Niveau macroéconomique : si les tensions géopolitiques continuent de soutenir la hausse du pétrole et d’ancrer l’inflation, la Réserve fédérale pourrait être contrainte de prolonger son cycle de resserrement, ce qui pèserait sur la liquidité de l’ensemble des actifs risqués, cryptomonnaies comprises. À l’inverse, le risque géopolitique pourrait aussi accélérer la recherche de valeurs refuges hors de portée des souverains, renforçant la logique d’allocation à long terme du Bitcoin.

Niveau structurel de marché : l’événement a mis en lumière le rôle du marché crypto comme « place de cotation 24/7 » pour la découverte des prix. Lors de la fermeture des marchés traditionnels, les volumes échangés sur les contrats perpétuels crypto adossés au pétrole et à l’or ont bondi, faisant des marchés crypto une plateforme de couverture de premier plan. Cette dynamique pourrait inciter davantage d’institutions à reconnaître la valeur de liquidité et l’utilité de couverture des marchés crypto.

Analyse de scénarios : quelles perspectives ?

Dans le contexte actuel, trois scénarios peuvent être envisagés :

Scénario 1 : Conflit limité (le plus probable)

Le conflit reste contenu, sans impact sur le détroit d’Ormuz ni sur les producteurs voisins. Le prix du pétrole flambe brièvement avant de refluer avec la dissipation de la prime de risque ; l’or reste volatil à des niveaux élevés, tiraillé entre demande refuge et anticipations de marché ; le Bitcoin retrouve sa logique macroéconomique, avec une volatilité progressivement décroissante.

Scénario 2 : Escalade (probabilité modérée)

Les combats s’étendent au Liban, à la mer Rouge et à d’autres zones, perturbant le trafic maritime du détroit d’Ormuz et tendant l’offre d’énergie. Le pétrole pourrait dépasser les 100 $ le baril, tandis que l’or progresserait sur la double demande de valeur refuge et de couverture contre l’inflation. Le Bitcoin serait confronté à une situation ambivalente : il pourrait profiter de flux refuge, mais si l’inflation dérape et entraîne un durcissement monétaire inattendu, il subirait une pression sur sa valorisation.

Scénario 3 : Confrontation généralisée (probabilité faible)

L’Iran bloque le détroit d’Ormuz, et un affrontement direct éclate entre les États-Unis et l’Iran.
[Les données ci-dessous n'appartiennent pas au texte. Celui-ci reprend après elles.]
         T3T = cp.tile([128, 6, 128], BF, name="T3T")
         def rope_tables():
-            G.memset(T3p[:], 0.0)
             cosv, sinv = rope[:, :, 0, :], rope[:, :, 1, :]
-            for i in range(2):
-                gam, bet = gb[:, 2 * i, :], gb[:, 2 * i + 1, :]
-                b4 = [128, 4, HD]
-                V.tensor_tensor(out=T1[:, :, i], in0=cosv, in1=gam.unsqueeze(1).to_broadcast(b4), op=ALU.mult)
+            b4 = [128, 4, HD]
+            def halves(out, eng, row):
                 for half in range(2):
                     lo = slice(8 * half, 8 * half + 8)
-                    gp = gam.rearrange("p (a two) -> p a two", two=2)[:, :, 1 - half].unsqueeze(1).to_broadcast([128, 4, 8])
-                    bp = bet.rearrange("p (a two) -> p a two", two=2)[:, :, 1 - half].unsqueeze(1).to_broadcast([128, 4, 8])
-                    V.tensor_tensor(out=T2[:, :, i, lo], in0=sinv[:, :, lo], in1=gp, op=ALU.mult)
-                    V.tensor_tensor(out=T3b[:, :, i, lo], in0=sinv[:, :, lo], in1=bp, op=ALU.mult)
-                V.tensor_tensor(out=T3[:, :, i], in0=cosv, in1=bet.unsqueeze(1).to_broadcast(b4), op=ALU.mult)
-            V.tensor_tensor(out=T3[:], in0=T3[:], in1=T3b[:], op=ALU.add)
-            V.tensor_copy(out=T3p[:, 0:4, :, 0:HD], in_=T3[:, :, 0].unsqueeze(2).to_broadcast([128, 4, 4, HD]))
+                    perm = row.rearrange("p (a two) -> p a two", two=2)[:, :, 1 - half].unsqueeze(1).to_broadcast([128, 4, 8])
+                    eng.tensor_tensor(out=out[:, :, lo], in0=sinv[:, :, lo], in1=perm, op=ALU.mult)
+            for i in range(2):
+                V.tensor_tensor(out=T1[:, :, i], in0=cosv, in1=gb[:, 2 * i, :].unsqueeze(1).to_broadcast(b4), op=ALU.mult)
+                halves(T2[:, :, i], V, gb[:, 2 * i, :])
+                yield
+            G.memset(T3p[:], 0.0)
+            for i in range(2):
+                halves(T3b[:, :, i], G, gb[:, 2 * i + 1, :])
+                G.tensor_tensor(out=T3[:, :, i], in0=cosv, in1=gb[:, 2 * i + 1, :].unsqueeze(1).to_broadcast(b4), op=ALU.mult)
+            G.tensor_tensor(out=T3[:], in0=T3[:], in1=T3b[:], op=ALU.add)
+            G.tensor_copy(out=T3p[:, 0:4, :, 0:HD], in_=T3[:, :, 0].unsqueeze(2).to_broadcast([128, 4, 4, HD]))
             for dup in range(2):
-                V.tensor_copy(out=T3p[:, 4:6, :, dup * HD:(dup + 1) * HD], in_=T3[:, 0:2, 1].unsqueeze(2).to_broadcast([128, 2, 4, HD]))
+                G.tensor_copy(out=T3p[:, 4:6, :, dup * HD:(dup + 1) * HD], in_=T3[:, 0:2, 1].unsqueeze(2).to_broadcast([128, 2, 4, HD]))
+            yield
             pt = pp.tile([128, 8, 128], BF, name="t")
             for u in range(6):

Le pétrole pourrait s’envoler entre 120 et 150 $ le baril, l’or s’imposer comme « refuge ultime » et viser de nouveaux sommets historiques. L’évolution du Bitcoin dans ce scénario demeure très incertaine : il pourrait bénéficier d’une crise de confiance dans les monnaies fiduciaires, mais aussi subir des ventes massives en cas de raréfaction globale de la liquidité.

Conclusion

L’examen de l’impact de la crise iranienne sur les marchés montre que le prix du pétrole reste ancré dans la logique de « l’offre », l’or dans celle de la « valeur refuge et de l’inflation », tandis que la valorisation du Bitcoin demeure à l’intersection de la liquidité macroéconomique et des narratifs d’actifs émergents. L’articulation et la divergence de ces trois classes d’actifs traduisent fondamentalement la manière dont différentes caractéristiques financières réagissent structurellement à un même événement géopolitique. Pour les investisseurs, il est essentiel de dépasser les émotions de court terme et de distinguer « faits, opinions et spéculations » afin de naviguer dans la volatilité et de saisir la logique sous-jacente.